User Interaction in Modern Web Information Systems

Peter Barna - Geert-Jan Houben
Technische Universiteit Eindhoven
PO Box 513, NL-5600 MB Eindhoven, The Netherlands
{p.barna, g.j.houben}@tue.nl


Modern Information Systems based on Web technologies (Web-based Information Systems - WIS) typically generate hypermedia presentations according to the user needs. Hera is our model-driven methodology specifying the design cycle and the architecture framework for WIS. To avoid additional expensive programming the functionality of generated hypermedia presentations is limited to following links. However, modern e-commerce applications require more sophisticated user interaction. In this paper we discuss extensions of the Hera methodology regarding the design of such interactive WIS. We explain the main ideas of the extension on the example of a virtual shopping cart application, as a typical pattern appearing in e-commerce applications.

1. Introduction

Many information systems today use the Web as a platform. Their remote clients interact with the system through Web browsers. Increasing demands of E-commerce require richer functionality of such Web-based Information Systems (WIS). This rich functionality goes together with richer means of user-interaction compared to just following links. For the sake of conciseness in the rest of the paper we call such WIS (though not completely correct) interactive WIS.

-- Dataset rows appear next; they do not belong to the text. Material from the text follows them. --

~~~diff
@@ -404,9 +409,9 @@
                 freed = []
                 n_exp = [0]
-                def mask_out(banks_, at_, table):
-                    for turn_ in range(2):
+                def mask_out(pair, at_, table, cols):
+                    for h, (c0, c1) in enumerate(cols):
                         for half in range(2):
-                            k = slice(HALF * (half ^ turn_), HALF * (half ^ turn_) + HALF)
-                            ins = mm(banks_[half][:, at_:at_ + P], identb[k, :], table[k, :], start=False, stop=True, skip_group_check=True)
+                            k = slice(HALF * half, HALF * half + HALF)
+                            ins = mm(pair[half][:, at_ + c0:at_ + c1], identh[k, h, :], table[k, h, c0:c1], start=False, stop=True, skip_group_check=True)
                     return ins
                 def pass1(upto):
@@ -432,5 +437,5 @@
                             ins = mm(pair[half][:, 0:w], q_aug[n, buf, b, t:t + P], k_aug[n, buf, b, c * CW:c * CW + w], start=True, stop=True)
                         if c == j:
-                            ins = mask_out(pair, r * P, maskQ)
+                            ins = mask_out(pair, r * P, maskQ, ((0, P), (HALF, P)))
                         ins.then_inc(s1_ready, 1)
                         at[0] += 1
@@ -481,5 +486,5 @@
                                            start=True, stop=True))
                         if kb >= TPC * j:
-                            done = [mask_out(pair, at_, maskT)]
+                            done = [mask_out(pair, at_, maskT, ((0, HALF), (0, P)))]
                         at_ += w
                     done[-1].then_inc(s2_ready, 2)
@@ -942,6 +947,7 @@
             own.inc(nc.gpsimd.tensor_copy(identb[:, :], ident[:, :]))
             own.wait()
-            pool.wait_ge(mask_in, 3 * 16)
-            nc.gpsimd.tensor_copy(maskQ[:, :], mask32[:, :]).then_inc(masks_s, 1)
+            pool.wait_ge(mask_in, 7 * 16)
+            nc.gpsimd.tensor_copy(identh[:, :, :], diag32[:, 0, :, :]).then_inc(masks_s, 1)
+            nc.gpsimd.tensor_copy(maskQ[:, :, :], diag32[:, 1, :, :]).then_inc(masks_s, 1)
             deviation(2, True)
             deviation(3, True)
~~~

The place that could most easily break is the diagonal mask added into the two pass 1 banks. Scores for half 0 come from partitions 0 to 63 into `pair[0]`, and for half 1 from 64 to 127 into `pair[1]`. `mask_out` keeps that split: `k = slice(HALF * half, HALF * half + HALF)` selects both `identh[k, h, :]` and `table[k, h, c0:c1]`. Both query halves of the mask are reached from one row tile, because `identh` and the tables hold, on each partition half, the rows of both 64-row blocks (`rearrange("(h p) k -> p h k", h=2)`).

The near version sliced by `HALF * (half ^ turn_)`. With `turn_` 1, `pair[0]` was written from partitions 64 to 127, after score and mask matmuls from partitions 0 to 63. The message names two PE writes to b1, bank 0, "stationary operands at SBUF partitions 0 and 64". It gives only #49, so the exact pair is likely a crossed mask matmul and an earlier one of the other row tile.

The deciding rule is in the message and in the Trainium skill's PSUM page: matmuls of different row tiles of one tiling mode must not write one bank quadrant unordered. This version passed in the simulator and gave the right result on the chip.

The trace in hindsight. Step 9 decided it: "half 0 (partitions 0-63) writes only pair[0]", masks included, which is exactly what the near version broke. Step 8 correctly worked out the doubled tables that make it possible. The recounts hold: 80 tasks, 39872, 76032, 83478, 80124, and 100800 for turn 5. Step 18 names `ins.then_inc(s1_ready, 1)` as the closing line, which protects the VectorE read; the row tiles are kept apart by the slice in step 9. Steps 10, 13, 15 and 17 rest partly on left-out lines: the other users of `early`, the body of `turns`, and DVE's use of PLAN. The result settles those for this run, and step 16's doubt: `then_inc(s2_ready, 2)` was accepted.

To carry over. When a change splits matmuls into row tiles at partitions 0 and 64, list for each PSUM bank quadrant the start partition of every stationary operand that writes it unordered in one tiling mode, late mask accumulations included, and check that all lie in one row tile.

Due to the specific nature of the Web, a number of methodologies have been developed particulary for WIS design ranging from earlier methodologies as RMM [8], through the object-oriented approaches as OOHDM [13] and UWE [11], to methodologies as WebML [2]. Some of the methodologies do not support the design of interactive WIS (e.g. RMM considers only static navigation specification), and some do (e.g. object-oriented methods or WebML).

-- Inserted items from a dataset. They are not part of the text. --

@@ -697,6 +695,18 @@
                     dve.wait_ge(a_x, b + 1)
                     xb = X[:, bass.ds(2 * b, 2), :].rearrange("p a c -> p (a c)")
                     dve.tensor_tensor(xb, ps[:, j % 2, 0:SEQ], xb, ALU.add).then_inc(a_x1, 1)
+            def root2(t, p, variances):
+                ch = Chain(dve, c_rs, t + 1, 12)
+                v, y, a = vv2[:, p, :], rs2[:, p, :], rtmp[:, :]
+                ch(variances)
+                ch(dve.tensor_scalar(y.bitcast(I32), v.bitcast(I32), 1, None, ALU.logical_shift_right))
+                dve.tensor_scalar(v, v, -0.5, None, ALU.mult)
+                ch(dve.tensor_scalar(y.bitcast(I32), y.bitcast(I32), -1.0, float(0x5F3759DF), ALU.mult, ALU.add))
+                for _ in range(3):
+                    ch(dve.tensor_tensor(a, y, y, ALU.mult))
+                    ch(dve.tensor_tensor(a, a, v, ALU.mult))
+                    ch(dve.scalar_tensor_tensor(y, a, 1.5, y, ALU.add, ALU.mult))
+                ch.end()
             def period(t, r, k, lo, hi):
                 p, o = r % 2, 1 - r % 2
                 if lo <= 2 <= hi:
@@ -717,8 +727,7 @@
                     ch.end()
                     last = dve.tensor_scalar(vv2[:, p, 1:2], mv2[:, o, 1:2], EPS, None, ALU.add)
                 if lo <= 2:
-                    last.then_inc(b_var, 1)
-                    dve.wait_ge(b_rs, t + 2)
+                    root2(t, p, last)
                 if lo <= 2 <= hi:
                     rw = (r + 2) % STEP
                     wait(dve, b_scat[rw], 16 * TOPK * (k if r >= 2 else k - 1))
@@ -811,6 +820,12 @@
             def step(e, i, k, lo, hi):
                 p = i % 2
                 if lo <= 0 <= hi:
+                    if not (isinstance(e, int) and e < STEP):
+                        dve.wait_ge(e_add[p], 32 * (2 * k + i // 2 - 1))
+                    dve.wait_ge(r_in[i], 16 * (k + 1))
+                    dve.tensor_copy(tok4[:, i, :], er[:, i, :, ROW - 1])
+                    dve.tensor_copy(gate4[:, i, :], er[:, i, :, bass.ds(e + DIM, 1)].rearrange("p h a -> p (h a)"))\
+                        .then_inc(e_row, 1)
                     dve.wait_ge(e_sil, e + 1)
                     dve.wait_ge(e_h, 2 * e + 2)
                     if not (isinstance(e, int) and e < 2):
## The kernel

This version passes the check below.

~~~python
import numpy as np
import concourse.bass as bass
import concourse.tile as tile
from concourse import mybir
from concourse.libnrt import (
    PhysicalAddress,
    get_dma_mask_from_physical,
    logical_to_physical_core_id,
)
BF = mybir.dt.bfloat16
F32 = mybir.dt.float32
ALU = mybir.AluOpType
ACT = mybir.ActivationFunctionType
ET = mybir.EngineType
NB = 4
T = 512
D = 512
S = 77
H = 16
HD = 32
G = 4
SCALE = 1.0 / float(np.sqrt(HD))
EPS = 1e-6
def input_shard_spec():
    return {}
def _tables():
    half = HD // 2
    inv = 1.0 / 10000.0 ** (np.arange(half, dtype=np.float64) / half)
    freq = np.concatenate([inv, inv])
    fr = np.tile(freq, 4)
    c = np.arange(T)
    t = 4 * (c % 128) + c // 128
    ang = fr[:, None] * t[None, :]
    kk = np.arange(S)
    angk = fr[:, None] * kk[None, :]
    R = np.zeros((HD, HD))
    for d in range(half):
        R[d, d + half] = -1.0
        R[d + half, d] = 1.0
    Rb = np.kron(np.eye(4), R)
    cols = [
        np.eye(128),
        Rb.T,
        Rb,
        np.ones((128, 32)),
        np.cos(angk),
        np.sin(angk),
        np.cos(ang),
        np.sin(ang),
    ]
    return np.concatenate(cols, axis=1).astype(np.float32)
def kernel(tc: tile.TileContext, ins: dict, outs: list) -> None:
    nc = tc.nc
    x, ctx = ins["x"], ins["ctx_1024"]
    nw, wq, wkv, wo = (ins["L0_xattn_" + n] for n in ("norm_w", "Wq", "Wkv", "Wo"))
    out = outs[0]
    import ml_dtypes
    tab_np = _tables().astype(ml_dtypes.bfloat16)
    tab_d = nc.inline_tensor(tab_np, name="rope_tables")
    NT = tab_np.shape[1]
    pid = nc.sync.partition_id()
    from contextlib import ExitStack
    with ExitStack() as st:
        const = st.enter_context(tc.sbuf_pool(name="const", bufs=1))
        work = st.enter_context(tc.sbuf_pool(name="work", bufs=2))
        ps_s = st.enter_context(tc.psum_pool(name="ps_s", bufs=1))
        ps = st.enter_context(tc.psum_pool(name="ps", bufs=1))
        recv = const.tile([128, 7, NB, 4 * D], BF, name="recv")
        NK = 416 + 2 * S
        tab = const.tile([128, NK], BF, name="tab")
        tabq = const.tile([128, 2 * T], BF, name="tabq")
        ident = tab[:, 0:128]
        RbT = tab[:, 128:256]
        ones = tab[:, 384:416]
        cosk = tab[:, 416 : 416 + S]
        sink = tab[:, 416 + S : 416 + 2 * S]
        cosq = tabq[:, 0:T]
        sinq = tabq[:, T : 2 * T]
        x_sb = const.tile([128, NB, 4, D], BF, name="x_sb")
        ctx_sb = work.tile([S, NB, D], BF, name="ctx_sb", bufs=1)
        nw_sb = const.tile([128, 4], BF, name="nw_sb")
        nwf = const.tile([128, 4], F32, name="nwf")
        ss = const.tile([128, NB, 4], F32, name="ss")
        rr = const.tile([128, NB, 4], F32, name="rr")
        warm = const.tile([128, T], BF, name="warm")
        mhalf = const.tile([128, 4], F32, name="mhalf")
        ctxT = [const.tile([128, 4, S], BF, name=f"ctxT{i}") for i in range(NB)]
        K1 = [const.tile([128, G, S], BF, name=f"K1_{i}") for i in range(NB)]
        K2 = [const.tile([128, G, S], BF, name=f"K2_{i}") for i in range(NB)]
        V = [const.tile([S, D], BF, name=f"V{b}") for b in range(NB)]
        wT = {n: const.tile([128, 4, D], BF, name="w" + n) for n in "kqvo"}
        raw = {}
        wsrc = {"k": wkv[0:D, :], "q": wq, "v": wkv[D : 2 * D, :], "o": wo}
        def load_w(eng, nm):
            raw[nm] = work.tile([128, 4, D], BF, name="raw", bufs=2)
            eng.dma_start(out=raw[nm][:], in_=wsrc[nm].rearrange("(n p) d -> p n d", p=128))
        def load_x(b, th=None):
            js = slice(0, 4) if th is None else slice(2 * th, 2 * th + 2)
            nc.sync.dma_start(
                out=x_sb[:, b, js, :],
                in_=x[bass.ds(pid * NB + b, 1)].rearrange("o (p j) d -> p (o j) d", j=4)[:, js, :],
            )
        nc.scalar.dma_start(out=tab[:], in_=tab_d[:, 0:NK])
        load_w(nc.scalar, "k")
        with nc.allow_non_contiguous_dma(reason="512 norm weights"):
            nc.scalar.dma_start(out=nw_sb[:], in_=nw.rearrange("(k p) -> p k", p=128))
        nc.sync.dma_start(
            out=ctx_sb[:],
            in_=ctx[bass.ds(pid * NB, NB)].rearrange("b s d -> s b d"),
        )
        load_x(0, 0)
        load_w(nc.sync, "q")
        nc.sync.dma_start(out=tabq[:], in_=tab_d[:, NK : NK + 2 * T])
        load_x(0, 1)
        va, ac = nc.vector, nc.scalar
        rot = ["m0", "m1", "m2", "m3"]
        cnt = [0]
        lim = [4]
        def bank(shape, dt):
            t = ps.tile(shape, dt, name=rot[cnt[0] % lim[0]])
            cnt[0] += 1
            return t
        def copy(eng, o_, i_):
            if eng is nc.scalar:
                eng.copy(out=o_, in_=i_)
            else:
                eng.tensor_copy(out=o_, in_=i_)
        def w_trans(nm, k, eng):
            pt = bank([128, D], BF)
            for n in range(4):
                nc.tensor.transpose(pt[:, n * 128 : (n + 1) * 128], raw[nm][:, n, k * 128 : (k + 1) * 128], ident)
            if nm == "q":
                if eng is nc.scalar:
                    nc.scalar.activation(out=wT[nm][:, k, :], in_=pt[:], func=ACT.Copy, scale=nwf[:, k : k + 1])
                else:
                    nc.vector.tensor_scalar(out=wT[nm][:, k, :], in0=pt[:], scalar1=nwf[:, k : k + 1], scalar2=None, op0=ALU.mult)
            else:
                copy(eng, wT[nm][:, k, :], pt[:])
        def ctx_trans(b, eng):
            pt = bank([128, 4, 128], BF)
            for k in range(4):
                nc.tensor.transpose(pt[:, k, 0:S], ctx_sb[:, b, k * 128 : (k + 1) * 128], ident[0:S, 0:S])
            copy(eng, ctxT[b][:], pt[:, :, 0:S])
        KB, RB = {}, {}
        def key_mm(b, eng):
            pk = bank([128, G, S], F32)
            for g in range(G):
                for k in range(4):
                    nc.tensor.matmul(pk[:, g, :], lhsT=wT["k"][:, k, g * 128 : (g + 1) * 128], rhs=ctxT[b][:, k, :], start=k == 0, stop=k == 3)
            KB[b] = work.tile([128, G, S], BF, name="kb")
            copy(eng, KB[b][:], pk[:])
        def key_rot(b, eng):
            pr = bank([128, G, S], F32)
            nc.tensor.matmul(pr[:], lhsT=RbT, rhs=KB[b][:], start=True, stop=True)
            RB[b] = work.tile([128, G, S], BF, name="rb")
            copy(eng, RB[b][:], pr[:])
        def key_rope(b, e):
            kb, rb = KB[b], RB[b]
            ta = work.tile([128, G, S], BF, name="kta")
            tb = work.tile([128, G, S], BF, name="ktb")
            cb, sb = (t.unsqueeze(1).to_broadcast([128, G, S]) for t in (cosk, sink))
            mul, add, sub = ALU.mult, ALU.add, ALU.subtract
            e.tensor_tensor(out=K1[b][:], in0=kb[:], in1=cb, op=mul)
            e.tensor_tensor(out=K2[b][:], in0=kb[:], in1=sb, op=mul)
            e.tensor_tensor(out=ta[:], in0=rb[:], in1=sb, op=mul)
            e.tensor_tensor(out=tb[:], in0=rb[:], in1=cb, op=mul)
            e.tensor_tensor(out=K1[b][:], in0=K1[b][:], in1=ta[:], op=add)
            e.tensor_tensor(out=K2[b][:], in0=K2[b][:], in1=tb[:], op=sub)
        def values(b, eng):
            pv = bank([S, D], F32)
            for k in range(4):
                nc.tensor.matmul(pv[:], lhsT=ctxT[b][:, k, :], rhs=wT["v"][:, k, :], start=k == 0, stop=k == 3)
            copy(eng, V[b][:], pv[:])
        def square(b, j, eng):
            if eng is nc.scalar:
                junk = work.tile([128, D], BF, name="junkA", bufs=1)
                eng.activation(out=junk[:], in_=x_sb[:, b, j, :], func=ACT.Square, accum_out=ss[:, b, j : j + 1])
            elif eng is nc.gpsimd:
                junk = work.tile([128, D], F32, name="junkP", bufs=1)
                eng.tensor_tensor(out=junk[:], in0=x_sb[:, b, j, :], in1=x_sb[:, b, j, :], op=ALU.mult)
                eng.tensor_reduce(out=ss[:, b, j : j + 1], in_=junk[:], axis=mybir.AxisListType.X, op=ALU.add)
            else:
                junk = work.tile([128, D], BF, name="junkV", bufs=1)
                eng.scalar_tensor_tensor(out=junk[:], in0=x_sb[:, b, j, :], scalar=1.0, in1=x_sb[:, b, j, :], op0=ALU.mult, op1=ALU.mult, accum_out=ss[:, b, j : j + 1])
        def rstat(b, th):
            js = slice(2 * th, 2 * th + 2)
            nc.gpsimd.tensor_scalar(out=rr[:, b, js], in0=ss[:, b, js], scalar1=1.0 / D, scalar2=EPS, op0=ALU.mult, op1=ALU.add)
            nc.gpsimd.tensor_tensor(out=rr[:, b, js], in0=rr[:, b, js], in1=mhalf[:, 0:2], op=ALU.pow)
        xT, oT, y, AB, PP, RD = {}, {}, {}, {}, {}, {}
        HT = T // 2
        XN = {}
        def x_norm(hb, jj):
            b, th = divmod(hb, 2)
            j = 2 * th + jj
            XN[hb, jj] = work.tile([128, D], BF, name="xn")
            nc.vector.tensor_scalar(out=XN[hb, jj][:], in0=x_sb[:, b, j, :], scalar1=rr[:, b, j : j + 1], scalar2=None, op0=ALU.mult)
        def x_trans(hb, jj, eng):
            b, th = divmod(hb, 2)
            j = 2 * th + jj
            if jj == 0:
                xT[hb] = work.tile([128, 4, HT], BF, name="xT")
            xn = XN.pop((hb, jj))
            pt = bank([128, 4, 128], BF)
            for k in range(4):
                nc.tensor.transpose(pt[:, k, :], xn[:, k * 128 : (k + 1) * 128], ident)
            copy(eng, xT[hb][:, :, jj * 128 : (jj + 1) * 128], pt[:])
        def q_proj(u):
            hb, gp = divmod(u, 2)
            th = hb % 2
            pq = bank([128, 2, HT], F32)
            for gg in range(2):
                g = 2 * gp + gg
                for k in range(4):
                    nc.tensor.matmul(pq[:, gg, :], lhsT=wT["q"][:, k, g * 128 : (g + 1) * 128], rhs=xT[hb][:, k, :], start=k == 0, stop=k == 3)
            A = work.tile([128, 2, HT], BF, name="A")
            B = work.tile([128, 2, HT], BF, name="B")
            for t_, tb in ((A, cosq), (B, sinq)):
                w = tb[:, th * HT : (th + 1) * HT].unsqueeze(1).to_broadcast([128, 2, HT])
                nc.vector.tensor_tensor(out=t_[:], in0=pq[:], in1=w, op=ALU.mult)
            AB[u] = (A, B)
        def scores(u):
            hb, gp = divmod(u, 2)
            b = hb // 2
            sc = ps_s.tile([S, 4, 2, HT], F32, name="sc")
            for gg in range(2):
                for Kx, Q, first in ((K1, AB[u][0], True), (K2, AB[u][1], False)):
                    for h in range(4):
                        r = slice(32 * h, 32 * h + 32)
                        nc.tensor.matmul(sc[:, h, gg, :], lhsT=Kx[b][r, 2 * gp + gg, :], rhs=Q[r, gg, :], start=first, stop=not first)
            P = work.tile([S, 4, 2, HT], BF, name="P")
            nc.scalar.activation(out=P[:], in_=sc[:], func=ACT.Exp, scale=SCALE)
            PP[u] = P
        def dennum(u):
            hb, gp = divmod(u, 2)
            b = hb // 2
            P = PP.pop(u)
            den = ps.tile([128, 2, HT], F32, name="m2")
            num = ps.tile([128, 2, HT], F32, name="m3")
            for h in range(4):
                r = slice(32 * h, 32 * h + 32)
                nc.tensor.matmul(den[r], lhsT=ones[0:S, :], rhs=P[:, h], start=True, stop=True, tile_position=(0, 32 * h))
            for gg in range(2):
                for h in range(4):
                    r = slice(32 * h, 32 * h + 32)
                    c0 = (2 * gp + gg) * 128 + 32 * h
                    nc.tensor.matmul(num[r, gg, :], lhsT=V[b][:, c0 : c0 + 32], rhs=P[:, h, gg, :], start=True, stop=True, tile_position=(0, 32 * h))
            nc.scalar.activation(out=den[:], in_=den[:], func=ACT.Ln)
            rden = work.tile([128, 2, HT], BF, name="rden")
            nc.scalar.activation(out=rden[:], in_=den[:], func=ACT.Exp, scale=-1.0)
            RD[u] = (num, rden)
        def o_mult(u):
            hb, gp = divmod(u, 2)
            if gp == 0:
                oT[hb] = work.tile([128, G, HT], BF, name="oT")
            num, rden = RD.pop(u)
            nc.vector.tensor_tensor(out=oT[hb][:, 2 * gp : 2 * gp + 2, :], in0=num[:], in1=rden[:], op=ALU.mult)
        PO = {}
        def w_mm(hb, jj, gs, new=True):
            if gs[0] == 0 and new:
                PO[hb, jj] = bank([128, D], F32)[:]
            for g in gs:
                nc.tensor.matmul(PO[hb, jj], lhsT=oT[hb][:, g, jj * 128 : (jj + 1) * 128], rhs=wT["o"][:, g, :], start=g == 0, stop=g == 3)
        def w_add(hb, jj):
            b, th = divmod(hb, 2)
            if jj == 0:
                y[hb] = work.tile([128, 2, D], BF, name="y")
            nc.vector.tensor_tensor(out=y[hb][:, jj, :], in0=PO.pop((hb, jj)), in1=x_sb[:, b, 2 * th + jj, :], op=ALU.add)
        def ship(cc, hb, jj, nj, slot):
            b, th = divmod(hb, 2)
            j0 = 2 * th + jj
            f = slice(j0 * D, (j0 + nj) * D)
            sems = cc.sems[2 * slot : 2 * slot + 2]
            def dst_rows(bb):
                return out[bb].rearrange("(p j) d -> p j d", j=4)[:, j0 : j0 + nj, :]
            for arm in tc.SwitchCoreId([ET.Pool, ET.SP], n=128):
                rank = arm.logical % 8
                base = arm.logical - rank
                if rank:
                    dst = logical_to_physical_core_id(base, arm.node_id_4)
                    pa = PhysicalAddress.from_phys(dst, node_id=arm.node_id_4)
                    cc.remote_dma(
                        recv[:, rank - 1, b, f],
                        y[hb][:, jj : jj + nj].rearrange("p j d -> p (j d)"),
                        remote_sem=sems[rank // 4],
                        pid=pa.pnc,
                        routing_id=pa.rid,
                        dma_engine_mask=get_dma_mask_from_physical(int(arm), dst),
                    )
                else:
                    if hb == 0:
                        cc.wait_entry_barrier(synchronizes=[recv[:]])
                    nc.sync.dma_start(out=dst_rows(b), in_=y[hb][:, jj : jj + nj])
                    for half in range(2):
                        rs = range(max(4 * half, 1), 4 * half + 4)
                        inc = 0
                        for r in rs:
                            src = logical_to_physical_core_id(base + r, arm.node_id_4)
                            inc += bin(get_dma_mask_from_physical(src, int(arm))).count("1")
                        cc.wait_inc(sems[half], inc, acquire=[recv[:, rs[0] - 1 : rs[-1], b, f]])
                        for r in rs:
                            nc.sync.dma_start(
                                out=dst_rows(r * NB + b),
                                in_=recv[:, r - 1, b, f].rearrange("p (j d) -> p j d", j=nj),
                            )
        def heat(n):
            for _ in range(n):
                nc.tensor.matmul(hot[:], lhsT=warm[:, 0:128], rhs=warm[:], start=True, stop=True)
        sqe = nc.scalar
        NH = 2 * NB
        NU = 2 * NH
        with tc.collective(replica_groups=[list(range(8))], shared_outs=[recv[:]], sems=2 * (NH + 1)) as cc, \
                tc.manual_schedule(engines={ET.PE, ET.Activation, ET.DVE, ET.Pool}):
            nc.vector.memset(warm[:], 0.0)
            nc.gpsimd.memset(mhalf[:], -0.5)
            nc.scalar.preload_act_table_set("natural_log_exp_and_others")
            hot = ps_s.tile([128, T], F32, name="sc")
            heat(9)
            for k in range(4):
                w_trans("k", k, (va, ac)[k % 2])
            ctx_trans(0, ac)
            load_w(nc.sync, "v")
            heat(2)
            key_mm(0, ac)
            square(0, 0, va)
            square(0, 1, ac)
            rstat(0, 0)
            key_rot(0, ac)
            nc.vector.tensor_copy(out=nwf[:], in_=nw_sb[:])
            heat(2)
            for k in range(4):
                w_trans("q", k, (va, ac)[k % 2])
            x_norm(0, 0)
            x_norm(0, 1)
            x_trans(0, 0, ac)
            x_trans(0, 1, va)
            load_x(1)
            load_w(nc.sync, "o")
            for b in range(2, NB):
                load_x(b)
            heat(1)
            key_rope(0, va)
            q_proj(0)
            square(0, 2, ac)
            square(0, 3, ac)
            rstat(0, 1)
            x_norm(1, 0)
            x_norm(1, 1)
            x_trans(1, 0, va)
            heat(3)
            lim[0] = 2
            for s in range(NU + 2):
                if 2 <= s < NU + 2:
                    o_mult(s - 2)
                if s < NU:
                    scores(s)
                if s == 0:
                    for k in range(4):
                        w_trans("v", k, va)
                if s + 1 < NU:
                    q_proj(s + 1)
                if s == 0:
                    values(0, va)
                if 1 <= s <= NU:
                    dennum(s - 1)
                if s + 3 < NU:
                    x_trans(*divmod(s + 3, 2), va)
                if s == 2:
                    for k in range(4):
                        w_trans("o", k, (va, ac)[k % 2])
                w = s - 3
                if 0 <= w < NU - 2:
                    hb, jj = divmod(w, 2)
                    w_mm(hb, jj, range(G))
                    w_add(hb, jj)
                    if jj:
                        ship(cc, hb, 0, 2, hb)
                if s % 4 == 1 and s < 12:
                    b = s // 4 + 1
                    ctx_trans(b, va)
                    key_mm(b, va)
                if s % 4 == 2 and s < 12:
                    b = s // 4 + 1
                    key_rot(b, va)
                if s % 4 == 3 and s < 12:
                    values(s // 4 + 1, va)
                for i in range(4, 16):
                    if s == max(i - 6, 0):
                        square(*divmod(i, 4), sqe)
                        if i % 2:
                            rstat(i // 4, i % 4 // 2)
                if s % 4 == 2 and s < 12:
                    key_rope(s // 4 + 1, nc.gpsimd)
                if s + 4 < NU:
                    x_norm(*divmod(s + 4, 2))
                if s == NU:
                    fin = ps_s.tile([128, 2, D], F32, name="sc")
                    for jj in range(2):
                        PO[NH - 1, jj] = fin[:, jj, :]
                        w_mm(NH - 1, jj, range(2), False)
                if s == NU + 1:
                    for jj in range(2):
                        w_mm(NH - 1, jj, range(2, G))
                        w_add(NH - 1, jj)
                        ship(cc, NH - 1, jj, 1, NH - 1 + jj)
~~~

In our perception, a WIS is an information system generating hypermedia presentations delivered by means of the Web to users. Hera [5] is a model-driven WIS design methodology that specifies a number of design steps and their outputs in terms of models. The models describe different facets of the system and are used during the process of hypermedia presentation generation. Every concrete model is built from primitive concepts that are defined and hierarchically organized in a schema for the model. An analogical example in an object-oriented structure modelling method (e.g. UML class diagram) is a concrete class structure where a schema for these models defines terms as "class", "association", "specialization", etc. and their relationships.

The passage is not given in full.